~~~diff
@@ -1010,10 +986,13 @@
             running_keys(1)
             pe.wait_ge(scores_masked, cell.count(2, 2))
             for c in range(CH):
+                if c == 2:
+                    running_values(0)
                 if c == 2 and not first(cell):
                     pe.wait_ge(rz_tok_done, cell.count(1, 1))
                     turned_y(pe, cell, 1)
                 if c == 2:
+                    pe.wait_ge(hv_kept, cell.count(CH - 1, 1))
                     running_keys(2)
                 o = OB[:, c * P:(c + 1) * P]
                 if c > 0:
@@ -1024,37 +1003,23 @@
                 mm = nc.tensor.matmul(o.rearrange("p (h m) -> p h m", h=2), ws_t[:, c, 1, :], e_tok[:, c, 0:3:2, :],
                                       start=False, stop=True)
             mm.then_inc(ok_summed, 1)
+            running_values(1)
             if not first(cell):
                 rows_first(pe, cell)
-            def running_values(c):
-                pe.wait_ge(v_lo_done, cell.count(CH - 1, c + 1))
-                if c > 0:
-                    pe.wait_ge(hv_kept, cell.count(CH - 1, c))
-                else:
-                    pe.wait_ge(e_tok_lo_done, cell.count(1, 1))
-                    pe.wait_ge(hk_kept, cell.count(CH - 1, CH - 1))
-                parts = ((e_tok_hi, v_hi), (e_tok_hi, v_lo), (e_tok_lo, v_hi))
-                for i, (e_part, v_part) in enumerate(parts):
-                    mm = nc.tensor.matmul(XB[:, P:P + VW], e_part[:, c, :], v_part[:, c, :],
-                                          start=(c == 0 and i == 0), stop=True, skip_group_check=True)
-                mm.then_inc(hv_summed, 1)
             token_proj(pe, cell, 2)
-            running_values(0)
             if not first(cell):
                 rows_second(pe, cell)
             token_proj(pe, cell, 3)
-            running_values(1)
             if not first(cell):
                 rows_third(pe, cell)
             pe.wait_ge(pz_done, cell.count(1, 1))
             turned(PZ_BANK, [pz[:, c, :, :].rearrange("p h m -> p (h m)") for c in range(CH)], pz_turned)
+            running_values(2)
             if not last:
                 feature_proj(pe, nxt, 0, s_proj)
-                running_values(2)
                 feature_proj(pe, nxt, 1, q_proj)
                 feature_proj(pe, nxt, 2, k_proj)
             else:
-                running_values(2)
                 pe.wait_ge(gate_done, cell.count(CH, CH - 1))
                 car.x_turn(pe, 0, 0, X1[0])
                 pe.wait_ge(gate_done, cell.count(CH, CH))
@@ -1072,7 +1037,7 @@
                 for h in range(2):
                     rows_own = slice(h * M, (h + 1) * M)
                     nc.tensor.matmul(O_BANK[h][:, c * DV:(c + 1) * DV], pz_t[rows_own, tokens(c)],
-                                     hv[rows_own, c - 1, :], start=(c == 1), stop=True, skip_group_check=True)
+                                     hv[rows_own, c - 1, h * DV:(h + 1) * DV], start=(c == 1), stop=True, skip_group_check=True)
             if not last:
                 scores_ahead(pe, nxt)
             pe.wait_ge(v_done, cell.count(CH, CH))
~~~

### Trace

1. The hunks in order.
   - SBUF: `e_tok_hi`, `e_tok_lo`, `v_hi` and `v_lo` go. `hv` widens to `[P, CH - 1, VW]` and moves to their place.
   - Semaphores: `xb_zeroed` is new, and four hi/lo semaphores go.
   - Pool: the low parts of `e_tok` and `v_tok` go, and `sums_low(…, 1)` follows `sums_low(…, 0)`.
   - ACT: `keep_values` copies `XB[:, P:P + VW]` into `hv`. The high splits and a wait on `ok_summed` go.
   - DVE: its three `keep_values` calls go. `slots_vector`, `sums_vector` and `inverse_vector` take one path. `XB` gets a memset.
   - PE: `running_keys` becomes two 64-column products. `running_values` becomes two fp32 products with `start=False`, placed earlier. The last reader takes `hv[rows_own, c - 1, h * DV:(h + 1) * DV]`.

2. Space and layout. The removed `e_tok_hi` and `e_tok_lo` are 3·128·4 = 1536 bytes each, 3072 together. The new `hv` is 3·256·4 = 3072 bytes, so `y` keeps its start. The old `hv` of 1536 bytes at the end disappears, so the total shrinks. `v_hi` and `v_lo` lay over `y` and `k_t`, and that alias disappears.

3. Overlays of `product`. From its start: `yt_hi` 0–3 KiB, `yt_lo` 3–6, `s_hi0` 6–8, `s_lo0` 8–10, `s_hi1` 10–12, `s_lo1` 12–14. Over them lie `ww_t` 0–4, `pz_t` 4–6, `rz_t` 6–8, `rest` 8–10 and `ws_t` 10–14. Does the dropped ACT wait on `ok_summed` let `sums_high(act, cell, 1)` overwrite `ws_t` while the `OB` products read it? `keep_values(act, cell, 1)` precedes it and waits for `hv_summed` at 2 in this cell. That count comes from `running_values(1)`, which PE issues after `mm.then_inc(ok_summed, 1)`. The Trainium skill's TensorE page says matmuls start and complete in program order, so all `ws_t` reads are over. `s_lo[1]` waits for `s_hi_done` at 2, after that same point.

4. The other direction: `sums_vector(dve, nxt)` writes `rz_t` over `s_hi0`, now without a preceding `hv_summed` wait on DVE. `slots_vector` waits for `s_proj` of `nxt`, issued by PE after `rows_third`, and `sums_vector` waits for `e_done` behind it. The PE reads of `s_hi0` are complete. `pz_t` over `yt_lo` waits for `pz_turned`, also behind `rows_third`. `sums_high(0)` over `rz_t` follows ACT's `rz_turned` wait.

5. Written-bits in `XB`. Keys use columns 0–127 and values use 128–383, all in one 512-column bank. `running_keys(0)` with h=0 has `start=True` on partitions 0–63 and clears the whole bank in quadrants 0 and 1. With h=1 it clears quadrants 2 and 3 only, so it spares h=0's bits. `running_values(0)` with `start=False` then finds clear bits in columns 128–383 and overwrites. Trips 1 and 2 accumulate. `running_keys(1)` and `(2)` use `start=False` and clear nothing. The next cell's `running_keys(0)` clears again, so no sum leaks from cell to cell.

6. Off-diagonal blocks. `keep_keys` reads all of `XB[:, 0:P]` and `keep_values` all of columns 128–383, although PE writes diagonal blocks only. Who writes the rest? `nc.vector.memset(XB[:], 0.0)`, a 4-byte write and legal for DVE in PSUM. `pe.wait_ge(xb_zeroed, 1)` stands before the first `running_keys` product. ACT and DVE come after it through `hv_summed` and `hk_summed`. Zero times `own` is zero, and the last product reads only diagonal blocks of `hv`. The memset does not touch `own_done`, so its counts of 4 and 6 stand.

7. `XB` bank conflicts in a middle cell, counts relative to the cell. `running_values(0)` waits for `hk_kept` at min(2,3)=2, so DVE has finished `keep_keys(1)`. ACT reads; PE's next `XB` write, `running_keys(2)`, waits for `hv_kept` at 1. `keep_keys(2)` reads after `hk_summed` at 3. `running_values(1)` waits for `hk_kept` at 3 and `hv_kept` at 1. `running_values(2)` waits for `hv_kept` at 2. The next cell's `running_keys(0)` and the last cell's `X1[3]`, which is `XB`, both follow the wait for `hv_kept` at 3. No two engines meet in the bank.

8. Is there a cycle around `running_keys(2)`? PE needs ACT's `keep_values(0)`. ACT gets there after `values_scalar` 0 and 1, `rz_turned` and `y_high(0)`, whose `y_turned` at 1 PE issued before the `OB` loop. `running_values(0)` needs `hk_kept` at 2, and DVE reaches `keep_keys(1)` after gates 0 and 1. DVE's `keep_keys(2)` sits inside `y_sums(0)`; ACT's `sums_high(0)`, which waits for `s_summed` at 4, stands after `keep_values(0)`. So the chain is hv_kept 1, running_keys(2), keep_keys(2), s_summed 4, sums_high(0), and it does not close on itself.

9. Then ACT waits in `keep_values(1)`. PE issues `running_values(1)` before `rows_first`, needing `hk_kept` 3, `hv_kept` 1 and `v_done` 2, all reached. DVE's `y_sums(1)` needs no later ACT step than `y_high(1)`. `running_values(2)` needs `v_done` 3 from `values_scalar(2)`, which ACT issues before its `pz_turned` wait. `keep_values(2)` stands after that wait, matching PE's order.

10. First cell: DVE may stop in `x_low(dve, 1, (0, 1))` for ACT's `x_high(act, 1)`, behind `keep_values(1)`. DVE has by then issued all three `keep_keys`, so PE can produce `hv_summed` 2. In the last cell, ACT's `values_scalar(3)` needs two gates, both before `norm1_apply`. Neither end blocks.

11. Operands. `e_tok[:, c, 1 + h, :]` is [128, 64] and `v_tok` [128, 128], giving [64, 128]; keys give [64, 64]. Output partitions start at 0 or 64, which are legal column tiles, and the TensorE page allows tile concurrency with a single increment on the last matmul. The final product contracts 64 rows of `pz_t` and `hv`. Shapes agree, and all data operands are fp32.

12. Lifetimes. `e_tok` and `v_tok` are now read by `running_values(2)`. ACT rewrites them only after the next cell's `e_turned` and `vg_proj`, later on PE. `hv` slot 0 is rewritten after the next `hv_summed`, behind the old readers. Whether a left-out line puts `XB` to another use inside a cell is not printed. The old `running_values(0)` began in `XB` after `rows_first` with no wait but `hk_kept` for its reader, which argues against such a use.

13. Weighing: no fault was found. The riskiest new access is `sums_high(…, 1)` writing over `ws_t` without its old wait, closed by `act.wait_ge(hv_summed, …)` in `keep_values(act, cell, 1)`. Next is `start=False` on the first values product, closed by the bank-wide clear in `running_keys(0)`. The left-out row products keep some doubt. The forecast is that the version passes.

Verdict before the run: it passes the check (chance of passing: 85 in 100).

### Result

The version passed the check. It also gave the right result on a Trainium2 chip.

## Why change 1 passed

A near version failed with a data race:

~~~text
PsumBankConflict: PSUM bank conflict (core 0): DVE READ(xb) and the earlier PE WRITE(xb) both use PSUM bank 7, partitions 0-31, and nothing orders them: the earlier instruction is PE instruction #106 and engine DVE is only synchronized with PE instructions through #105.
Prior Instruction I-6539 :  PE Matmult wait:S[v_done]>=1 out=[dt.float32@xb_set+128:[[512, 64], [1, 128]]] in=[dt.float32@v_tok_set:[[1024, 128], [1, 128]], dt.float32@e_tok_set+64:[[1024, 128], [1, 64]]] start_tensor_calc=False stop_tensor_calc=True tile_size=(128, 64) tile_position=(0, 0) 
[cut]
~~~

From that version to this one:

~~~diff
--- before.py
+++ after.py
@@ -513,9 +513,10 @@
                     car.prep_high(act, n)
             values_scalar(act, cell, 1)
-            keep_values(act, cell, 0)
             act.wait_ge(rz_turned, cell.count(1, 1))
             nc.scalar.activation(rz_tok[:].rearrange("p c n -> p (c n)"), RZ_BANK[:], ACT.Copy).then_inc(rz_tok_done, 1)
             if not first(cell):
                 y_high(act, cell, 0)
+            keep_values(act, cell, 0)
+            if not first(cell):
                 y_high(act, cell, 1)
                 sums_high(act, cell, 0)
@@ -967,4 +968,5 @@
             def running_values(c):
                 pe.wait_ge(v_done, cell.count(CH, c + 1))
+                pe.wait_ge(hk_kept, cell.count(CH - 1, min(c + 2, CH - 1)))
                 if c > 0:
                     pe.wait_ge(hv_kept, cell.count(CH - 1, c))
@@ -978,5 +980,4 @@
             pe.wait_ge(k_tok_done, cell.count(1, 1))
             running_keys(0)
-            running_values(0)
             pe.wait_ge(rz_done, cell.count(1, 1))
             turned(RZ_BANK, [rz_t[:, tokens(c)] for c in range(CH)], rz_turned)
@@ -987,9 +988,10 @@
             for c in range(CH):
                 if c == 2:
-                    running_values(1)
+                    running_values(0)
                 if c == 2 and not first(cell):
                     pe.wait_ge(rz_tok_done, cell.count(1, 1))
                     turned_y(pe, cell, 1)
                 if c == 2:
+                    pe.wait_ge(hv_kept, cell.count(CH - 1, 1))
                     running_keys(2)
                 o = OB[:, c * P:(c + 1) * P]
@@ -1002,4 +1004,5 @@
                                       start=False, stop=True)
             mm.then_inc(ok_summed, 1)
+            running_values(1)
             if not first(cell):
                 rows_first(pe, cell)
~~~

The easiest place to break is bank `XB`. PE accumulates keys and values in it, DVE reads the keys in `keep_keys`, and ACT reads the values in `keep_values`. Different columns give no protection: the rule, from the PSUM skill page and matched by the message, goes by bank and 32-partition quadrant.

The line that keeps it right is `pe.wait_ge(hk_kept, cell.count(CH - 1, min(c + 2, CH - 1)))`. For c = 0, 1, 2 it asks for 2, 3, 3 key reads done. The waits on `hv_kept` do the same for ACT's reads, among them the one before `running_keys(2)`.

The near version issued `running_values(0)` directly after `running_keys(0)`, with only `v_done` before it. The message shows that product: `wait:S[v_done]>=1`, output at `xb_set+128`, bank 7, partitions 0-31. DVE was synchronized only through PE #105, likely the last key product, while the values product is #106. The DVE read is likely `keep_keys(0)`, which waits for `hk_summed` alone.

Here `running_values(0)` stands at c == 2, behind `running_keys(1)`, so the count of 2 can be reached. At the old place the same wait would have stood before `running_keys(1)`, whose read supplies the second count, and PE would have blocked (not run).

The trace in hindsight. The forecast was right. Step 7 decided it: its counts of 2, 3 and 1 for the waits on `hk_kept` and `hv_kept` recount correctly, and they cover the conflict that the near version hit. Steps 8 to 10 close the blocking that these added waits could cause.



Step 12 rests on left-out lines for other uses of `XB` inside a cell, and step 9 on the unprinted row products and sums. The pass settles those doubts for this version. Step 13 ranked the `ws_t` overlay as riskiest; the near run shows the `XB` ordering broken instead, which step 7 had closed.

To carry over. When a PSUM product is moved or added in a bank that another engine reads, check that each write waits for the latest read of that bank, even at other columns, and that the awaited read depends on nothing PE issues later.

------

Task: Scan the listing and report each line where the word "follows" shows up.

Answer area:
   - Pool: the low parts of `e_tok` and `v_tok` go, and `sums_low(…, 1)` follows `sums_low(…, 0)`.
4. The other direction: `sums_vector(dve, nxt)` writes `rz_t` over `s_hi0`, now without a preceding `hv_summed` wait on DVE. `slots_vector` waits for `s_proj` of `nxt`, issued by PE after `rows_third`, and `sums_vector` waits for `e_done` behind it. The PE reads of `s_hi0` are complete. `pz_t` over `yt_lo` waits for `pz_turned`, also behind `rows_third`. `sums_high(0)` over `rz_t` follows ACT's `rz_turned` wait.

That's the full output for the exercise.